Records from a collection
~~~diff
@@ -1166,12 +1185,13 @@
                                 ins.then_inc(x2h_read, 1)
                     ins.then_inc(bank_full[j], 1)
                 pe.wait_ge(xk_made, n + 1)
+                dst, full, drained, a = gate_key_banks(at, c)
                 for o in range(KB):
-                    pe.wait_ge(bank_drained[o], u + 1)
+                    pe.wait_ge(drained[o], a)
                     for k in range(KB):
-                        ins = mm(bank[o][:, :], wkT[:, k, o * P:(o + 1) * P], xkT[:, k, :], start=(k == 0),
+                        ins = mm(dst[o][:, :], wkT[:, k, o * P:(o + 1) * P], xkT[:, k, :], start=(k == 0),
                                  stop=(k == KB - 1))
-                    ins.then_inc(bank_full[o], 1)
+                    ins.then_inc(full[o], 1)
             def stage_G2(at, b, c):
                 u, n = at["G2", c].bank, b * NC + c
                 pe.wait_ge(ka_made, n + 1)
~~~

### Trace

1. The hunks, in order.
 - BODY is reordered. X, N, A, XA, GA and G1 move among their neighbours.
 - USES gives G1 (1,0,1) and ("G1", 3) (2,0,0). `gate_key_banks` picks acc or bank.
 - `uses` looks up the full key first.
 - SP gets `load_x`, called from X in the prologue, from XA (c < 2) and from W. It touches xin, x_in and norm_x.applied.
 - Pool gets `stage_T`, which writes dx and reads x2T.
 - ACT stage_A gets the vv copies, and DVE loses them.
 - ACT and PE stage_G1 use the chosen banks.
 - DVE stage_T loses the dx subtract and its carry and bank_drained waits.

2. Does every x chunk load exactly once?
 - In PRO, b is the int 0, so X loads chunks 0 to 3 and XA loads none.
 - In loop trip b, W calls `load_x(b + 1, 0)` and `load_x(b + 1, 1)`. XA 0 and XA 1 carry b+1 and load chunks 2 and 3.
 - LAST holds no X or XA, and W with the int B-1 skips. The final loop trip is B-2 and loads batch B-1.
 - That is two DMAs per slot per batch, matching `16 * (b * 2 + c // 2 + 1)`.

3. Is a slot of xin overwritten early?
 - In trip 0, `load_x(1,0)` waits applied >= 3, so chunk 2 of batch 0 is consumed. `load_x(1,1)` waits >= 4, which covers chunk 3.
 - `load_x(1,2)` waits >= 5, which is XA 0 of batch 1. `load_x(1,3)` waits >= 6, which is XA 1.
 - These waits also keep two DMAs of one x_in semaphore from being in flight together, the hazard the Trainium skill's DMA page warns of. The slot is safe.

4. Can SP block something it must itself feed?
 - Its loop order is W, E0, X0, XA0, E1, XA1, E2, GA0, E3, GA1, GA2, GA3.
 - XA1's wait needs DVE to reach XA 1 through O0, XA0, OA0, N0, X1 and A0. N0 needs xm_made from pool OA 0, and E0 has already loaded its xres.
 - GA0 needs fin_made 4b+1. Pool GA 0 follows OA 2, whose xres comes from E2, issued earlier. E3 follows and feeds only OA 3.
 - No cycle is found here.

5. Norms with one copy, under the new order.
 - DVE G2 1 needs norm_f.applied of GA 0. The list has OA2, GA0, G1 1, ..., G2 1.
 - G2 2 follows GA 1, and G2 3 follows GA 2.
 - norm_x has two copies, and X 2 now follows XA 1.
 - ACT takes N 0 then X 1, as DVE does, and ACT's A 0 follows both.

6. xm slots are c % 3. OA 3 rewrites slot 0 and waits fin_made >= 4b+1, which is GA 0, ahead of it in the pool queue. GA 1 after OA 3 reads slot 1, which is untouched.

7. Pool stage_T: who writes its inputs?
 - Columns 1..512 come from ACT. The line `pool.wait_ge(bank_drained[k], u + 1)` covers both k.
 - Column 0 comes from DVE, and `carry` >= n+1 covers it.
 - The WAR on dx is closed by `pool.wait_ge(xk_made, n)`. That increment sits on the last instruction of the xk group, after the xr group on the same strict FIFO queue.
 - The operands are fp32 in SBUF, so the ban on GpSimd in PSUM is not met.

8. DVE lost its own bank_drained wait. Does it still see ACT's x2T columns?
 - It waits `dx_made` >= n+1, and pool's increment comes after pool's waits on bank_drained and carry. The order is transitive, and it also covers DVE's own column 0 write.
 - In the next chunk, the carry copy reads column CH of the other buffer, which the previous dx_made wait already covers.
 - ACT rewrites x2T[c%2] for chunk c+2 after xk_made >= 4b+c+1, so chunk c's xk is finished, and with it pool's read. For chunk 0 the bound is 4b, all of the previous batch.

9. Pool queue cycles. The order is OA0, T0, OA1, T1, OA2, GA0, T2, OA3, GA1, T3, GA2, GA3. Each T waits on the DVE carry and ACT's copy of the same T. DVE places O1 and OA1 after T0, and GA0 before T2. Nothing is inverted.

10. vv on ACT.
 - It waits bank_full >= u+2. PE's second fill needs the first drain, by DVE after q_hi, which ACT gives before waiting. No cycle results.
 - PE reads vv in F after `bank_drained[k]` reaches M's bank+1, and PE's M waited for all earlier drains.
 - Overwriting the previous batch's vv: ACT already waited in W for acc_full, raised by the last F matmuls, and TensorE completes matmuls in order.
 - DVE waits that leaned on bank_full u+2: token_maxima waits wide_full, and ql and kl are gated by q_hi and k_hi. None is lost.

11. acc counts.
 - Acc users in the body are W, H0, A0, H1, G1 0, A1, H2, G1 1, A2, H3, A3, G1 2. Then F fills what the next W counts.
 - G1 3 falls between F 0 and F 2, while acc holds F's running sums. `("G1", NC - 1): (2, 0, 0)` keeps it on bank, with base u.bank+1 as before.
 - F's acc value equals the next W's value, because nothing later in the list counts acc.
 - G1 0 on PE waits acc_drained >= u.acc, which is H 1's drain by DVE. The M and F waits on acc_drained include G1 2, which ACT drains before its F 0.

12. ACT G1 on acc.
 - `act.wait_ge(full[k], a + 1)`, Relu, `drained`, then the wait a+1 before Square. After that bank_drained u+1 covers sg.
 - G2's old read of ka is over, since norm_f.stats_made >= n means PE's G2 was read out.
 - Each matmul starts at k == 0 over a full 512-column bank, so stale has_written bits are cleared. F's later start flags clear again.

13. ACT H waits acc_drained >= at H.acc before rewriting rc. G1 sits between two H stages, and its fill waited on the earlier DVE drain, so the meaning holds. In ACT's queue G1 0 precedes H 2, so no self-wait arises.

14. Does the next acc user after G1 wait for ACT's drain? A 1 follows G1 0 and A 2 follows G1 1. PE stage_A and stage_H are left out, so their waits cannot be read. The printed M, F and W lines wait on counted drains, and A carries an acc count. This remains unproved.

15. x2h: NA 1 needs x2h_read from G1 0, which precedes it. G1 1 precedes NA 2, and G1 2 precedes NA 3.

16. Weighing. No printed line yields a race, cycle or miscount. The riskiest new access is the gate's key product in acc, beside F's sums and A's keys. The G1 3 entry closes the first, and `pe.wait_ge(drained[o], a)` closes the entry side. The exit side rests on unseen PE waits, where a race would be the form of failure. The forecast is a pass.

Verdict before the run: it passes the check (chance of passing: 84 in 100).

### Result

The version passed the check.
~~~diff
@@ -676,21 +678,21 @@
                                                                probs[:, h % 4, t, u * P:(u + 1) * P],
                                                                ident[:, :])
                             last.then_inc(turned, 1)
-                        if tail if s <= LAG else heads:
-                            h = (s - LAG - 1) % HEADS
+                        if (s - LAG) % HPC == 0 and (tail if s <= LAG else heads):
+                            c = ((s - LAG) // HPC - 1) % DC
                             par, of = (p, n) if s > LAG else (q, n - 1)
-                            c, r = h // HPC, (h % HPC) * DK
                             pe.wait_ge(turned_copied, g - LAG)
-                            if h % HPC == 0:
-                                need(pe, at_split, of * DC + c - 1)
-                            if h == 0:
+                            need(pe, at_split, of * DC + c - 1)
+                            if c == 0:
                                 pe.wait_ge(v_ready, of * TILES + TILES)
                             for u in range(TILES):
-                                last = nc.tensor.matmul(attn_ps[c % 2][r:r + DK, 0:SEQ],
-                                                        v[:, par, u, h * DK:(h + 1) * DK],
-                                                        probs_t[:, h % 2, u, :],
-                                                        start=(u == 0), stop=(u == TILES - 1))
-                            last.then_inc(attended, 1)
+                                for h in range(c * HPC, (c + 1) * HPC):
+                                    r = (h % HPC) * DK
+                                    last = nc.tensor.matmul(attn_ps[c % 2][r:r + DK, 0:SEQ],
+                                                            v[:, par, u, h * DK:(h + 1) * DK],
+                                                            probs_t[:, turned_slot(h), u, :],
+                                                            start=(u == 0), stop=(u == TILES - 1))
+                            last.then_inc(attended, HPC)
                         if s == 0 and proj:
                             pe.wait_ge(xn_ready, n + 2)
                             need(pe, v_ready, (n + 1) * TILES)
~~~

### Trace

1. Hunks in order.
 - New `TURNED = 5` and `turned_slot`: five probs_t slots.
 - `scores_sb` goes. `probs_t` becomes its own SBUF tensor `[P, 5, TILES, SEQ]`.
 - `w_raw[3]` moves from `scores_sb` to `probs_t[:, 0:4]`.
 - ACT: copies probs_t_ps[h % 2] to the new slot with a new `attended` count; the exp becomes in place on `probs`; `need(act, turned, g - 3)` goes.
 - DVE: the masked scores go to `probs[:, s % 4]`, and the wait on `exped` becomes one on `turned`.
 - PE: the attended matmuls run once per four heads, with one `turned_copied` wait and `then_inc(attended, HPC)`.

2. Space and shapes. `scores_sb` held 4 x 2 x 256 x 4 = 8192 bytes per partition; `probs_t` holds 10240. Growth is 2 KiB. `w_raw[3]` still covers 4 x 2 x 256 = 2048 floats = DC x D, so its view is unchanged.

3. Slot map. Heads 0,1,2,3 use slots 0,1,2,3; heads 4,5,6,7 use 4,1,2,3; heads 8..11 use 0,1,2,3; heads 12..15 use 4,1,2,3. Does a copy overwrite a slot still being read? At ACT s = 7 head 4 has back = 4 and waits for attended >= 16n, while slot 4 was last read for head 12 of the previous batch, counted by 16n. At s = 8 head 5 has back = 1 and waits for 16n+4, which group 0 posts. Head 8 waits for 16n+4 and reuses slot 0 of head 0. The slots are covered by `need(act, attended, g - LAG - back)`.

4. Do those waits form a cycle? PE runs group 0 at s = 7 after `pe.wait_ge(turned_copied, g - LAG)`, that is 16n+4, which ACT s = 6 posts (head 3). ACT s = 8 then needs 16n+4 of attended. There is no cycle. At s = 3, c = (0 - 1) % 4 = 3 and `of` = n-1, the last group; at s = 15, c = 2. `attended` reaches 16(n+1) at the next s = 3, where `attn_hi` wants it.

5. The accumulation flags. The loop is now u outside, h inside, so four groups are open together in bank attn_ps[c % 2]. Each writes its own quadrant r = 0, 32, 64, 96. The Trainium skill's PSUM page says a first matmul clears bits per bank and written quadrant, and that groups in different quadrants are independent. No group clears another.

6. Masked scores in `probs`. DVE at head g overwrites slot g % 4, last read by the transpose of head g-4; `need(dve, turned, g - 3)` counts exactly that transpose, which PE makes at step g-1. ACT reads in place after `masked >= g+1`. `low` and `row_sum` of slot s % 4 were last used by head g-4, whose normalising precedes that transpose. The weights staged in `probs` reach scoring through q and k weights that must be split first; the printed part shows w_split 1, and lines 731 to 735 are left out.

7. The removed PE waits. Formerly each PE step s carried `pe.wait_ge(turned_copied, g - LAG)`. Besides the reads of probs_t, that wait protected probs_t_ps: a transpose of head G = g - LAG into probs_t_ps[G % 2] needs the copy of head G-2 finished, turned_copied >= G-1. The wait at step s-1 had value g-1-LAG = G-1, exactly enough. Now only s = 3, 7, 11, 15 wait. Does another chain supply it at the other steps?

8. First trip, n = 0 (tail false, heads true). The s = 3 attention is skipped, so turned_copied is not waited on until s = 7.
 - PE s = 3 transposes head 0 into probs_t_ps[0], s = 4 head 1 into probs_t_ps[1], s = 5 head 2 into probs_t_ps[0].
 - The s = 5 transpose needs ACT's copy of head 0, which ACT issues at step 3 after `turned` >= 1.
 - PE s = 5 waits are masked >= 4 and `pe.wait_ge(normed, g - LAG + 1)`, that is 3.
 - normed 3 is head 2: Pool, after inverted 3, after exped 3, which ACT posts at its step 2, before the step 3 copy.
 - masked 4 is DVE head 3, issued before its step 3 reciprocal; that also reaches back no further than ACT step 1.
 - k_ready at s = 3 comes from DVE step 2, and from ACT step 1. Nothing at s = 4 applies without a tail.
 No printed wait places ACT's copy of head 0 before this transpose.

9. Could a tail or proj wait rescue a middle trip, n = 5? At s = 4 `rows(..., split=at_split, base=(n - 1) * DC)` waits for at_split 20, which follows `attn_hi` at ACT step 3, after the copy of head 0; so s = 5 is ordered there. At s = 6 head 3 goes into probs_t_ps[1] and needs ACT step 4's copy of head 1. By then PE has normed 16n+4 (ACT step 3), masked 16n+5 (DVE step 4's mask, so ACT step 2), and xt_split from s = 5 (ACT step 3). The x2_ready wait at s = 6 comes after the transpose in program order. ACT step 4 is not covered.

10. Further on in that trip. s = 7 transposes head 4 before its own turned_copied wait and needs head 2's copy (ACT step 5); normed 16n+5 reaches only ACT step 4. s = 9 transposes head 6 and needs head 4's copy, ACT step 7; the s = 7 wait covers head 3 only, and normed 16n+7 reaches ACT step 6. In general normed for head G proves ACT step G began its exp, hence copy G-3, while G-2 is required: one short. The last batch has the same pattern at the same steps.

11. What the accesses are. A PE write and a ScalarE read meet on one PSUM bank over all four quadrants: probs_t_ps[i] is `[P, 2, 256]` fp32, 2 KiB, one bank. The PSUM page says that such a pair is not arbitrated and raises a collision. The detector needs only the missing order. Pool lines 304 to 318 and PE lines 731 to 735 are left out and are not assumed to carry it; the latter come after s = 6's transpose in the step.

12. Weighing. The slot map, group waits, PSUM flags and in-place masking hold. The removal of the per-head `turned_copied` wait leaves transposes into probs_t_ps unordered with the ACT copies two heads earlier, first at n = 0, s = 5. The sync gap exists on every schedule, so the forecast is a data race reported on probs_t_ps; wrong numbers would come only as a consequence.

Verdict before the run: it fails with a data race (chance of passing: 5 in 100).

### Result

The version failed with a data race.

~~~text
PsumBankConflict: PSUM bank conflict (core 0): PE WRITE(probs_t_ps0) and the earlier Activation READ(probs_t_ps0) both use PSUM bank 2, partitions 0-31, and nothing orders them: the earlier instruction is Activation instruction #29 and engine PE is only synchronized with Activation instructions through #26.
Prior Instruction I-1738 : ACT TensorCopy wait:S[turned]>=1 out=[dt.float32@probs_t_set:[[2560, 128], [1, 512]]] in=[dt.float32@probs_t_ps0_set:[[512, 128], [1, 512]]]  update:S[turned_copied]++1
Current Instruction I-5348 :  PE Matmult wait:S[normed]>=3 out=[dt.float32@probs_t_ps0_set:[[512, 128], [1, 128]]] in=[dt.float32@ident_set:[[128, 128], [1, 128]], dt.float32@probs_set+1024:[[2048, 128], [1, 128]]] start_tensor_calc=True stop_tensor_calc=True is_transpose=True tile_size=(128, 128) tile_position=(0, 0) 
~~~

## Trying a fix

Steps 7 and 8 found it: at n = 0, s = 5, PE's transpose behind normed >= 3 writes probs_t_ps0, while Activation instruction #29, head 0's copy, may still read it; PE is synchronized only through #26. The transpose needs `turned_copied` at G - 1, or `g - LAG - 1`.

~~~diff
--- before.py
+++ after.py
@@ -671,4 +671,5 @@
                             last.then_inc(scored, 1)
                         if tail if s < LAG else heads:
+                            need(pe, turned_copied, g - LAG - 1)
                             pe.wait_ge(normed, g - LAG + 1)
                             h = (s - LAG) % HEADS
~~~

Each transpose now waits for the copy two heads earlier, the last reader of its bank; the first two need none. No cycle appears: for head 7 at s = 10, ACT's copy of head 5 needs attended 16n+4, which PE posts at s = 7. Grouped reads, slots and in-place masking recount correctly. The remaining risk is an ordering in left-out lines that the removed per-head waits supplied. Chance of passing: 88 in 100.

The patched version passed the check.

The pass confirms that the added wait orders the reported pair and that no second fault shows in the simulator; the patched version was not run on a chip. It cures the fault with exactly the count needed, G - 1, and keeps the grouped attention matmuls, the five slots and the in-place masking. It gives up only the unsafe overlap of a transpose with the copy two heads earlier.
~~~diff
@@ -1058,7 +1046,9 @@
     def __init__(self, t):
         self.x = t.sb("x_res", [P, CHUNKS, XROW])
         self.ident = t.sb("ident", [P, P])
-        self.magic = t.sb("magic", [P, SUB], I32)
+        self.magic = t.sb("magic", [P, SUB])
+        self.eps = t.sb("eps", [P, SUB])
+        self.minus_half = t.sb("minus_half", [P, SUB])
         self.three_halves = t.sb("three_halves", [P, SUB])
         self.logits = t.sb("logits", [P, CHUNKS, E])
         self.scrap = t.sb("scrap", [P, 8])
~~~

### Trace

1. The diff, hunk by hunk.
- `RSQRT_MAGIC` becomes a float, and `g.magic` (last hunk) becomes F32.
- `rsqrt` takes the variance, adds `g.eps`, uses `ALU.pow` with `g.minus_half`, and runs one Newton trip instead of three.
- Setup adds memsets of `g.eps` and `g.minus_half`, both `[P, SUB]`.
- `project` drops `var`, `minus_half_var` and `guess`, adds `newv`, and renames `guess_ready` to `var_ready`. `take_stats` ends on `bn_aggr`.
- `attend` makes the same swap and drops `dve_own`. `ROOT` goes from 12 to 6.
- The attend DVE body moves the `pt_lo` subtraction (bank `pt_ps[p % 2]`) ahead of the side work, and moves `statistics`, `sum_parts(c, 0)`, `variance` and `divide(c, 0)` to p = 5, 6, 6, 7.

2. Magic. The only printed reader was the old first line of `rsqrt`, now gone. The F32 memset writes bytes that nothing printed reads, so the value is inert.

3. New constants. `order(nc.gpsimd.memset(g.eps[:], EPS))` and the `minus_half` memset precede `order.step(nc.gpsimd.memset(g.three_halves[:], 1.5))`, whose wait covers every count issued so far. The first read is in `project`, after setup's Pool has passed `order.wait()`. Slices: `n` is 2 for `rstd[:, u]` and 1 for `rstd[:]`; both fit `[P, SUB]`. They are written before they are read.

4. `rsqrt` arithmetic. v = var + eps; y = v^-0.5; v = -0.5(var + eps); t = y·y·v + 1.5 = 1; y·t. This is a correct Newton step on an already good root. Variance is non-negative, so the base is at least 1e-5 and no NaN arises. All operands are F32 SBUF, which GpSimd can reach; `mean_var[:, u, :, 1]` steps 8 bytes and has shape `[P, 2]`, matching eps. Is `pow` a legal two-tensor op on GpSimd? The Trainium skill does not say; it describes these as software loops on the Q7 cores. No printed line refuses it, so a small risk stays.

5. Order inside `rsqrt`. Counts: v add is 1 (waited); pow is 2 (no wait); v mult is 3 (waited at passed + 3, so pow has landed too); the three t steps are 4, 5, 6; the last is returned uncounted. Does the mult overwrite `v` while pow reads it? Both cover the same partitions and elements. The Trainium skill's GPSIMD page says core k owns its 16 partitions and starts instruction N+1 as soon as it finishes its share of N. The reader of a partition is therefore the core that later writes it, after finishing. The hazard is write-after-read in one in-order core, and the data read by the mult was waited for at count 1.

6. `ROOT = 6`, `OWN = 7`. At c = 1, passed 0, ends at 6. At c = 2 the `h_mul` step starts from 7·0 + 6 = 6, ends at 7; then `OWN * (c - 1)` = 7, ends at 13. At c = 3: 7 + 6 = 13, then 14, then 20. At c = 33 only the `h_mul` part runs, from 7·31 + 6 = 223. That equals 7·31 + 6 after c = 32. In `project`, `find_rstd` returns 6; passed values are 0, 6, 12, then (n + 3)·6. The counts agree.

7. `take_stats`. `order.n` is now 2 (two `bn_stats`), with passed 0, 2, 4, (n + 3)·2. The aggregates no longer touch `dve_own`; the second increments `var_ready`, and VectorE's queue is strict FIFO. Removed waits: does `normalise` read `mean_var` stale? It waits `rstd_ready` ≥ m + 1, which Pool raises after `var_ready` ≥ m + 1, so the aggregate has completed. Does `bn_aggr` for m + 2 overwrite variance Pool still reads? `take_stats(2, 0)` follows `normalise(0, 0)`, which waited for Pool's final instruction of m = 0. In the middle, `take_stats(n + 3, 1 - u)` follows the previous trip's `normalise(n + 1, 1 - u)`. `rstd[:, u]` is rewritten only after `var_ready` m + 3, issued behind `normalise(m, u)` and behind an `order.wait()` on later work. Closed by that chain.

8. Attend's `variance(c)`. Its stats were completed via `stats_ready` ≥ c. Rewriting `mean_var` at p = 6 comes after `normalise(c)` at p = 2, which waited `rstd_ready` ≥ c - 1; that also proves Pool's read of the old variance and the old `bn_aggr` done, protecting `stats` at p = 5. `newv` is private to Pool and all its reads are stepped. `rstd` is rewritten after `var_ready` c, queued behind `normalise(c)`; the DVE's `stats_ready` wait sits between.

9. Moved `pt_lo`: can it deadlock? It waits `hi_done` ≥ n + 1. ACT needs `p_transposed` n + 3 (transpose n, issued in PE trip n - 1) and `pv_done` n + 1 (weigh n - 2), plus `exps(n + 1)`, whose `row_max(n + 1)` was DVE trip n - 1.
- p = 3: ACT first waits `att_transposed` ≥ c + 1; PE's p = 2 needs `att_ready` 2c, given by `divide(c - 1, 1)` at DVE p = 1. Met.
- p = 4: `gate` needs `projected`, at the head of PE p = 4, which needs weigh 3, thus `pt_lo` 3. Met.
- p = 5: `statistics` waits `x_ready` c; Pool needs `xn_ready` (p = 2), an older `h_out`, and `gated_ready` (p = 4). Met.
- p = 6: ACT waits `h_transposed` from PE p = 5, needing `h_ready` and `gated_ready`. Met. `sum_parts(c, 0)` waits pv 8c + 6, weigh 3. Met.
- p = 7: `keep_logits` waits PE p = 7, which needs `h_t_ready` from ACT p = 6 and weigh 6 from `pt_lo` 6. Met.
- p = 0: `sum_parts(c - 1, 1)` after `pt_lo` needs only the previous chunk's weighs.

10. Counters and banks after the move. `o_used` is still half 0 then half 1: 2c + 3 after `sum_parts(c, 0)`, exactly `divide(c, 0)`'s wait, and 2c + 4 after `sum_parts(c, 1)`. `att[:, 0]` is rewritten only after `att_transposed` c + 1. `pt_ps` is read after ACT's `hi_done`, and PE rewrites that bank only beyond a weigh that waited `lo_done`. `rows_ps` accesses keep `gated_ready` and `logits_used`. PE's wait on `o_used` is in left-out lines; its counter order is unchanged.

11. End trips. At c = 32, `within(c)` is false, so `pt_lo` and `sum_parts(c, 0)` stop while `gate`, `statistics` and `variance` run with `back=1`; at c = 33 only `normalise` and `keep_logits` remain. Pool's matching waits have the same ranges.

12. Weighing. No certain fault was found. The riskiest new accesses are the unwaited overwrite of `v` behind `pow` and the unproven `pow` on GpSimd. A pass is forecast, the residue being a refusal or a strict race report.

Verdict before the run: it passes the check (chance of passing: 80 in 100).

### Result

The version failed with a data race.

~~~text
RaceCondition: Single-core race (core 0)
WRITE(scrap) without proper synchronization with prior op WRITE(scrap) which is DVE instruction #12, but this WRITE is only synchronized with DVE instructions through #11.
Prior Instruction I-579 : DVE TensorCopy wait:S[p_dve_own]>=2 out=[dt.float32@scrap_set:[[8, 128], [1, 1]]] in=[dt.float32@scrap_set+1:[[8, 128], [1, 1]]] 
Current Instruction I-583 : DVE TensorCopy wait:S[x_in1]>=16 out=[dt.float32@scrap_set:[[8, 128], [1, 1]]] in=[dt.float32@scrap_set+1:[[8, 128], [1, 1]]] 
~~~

**What the task asks**
Go through the data above from its first line and copy each line exactly, stopping once the line with "full key first." has been copied.

**Response**
~~~diff
@@ -1166,12 +1185,13 @@
                                 ins.then_inc(x2h_read, 1)
                     ins.then_inc(bank_full[j], 1)
                 pe.wait_ge(xk_made, n + 1)
+                dst, full, drained, a = gate_key_banks(at, c)
                 for o in range(KB):
-                    pe.wait_ge(bank_drained[o], u + 1)
+                    pe.wait_ge(drained[o], a)
                     for k in range(KB):
-                        ins = mm(bank[o][:, :], wkT[:, k, o * P:(o + 1) * P], xkT[:, k, :], start=(k == 0),
+                        ins = mm(dst[o][:, :], wkT[:, k, o * P:(o + 1) * P], xkT[:, k, :], start=(k == 0),
                                  stop=(k == KB - 1))
-                    ins.then_inc(bank_full[o], 1)
+                    ins.then_inc(full[o], 1)
             def stage_G2(at, b, c):
                 u, n = at["G2", c].bank, b * NC + c
                 pe.wait_ge(ka_made, n + 1)
~~~

### Trace

1. The hunks, in order.
 - BODY is reordered. X, N, A, XA, GA and G1 move among their neighbours.
 - USES gives G1 (1,0,1) and ("G1", 3) (2,0,0). `gate_key_banks` picks acc or bank.
 - `uses` looks up the full key first.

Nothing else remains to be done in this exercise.